• **Record extracts**:
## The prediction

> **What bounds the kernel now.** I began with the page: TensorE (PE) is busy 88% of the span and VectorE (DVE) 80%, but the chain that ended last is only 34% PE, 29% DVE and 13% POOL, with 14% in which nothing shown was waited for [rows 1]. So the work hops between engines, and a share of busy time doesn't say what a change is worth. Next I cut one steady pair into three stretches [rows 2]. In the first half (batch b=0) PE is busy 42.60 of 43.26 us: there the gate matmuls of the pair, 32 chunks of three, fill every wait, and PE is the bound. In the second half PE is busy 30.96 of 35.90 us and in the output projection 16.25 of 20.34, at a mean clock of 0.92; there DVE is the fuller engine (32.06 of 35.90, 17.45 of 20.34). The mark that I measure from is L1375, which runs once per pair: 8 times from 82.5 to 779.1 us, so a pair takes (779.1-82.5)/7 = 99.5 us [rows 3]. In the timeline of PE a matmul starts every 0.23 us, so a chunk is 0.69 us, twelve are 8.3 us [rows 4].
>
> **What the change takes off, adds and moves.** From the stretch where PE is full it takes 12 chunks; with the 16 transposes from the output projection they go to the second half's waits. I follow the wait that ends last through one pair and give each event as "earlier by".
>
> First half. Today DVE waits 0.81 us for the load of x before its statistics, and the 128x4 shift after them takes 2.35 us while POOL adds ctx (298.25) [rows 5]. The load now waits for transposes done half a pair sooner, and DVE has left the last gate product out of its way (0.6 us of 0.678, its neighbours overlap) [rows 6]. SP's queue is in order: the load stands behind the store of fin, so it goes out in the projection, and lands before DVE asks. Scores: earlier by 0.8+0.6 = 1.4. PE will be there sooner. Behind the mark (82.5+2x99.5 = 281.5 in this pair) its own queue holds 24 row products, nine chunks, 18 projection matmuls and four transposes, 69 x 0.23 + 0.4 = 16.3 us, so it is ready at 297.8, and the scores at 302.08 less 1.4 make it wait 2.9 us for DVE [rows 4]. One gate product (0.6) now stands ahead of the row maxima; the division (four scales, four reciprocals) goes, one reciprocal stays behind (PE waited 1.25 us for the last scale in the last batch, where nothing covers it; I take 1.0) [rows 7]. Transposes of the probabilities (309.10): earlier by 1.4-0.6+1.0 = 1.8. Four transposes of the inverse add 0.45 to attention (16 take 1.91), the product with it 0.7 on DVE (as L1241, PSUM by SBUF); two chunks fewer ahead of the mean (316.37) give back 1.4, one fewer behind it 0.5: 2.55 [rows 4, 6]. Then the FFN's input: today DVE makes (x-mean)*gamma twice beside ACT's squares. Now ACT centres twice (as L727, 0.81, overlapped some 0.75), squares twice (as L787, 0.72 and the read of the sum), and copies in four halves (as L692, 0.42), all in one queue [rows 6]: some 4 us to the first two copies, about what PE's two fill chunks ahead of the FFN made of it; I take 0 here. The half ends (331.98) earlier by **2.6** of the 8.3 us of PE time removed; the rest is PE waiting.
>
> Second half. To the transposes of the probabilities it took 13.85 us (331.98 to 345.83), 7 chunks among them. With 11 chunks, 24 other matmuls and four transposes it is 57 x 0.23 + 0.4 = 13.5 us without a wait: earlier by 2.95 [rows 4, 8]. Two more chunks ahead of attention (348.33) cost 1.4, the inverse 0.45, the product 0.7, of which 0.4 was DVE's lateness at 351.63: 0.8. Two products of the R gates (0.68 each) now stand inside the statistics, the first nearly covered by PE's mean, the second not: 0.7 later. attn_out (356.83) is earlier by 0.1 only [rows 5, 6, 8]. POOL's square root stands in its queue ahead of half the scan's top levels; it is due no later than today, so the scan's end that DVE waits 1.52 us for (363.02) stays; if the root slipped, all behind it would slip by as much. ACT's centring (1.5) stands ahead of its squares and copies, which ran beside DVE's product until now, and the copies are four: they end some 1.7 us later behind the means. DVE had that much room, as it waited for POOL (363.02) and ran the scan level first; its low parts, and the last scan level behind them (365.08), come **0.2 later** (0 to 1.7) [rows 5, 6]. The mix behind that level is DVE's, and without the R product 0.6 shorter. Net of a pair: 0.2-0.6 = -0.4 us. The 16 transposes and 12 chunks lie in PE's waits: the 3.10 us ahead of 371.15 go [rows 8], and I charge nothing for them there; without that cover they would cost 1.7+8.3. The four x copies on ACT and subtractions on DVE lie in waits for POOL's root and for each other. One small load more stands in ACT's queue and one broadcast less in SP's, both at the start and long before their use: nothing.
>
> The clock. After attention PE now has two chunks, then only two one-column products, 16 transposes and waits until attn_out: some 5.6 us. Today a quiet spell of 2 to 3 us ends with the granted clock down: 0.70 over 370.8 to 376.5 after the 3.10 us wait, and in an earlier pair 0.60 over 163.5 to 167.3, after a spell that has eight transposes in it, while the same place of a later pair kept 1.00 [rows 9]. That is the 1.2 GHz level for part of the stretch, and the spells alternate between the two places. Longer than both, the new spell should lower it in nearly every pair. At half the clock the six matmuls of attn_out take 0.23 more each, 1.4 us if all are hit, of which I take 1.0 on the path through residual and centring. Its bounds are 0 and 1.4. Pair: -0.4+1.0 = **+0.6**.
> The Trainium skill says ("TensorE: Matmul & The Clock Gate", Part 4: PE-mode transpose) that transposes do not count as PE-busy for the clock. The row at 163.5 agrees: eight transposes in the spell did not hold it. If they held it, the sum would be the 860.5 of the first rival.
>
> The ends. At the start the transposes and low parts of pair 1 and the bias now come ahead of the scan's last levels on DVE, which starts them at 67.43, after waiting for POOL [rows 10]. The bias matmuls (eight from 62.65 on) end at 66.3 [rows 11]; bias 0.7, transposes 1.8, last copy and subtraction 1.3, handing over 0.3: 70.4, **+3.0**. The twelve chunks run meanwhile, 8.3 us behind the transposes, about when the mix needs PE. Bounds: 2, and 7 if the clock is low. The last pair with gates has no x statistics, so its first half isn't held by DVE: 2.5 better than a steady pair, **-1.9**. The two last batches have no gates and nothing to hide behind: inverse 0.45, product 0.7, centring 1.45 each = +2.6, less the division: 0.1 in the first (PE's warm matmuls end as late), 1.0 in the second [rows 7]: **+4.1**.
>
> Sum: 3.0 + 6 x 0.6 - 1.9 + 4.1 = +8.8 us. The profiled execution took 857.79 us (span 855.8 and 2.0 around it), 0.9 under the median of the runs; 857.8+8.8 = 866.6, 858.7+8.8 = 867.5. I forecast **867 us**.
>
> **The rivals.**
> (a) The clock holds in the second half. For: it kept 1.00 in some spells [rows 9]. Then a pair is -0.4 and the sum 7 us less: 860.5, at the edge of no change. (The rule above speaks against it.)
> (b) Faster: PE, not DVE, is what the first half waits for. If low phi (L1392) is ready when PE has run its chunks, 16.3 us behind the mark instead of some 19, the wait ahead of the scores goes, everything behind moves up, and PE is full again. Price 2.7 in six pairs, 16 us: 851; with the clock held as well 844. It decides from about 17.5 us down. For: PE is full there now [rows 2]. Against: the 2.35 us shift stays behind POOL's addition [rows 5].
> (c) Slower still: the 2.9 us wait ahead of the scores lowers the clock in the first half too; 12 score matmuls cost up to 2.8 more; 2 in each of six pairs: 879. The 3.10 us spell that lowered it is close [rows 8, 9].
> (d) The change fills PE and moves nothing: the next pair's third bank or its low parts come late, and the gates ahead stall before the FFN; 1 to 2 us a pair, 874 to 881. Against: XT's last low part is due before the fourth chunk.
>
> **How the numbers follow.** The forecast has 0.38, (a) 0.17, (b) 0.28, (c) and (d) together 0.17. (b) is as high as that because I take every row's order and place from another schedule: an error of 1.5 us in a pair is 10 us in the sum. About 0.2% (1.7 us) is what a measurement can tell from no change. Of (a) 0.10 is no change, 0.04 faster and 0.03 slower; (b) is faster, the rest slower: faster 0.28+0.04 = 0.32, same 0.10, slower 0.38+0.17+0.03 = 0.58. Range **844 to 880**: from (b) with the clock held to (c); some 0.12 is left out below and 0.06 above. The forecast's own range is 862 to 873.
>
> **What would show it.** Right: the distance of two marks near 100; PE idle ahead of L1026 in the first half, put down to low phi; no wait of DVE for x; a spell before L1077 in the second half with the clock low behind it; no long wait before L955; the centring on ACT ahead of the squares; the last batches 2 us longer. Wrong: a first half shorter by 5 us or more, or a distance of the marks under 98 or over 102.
==
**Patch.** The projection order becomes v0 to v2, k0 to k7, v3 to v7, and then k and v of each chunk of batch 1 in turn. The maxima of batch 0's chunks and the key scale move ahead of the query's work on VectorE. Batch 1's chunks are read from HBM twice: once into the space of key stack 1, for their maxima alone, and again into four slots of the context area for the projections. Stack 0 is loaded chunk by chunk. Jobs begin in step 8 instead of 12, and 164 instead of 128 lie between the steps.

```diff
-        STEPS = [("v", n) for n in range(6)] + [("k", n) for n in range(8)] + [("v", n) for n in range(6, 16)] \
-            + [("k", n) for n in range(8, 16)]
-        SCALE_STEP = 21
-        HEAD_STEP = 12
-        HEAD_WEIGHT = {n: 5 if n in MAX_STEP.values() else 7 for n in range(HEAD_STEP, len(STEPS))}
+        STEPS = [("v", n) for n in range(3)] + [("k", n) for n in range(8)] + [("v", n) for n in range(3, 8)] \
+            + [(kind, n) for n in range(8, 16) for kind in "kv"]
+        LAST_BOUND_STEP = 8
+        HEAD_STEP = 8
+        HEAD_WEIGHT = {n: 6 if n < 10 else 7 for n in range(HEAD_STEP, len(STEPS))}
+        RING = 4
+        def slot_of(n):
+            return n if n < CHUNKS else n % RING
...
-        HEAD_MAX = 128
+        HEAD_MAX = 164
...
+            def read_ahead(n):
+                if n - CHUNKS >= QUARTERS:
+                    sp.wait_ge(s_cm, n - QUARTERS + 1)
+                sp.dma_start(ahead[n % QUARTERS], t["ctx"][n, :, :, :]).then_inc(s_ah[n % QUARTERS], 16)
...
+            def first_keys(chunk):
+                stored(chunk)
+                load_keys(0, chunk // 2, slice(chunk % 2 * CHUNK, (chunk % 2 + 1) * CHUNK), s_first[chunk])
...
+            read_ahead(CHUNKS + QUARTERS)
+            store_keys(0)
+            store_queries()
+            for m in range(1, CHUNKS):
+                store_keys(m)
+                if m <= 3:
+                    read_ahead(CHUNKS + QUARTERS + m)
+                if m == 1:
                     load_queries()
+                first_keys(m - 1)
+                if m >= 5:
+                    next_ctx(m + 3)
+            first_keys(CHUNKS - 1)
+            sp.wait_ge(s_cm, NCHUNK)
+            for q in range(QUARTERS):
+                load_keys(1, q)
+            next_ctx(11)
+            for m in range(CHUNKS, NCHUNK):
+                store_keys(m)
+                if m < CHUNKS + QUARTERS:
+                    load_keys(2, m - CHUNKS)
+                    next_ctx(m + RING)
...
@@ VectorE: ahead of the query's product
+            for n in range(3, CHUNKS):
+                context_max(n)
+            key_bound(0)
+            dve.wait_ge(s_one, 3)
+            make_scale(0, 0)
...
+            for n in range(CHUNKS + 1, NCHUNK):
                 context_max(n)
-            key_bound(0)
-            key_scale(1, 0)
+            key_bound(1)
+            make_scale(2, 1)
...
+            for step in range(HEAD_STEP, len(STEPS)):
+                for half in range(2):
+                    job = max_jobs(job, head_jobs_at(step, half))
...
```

• **Exercise objective**:
For the string "NCHUNK", show each line of the listing where it appears.

• **Answer section**:
+            sp.wait_ge(s_cm, NCHUNK)
+            for m in range(CHUNKS, NCHUNK):
+            for n in range(CHUNKS + 1, NCHUNK):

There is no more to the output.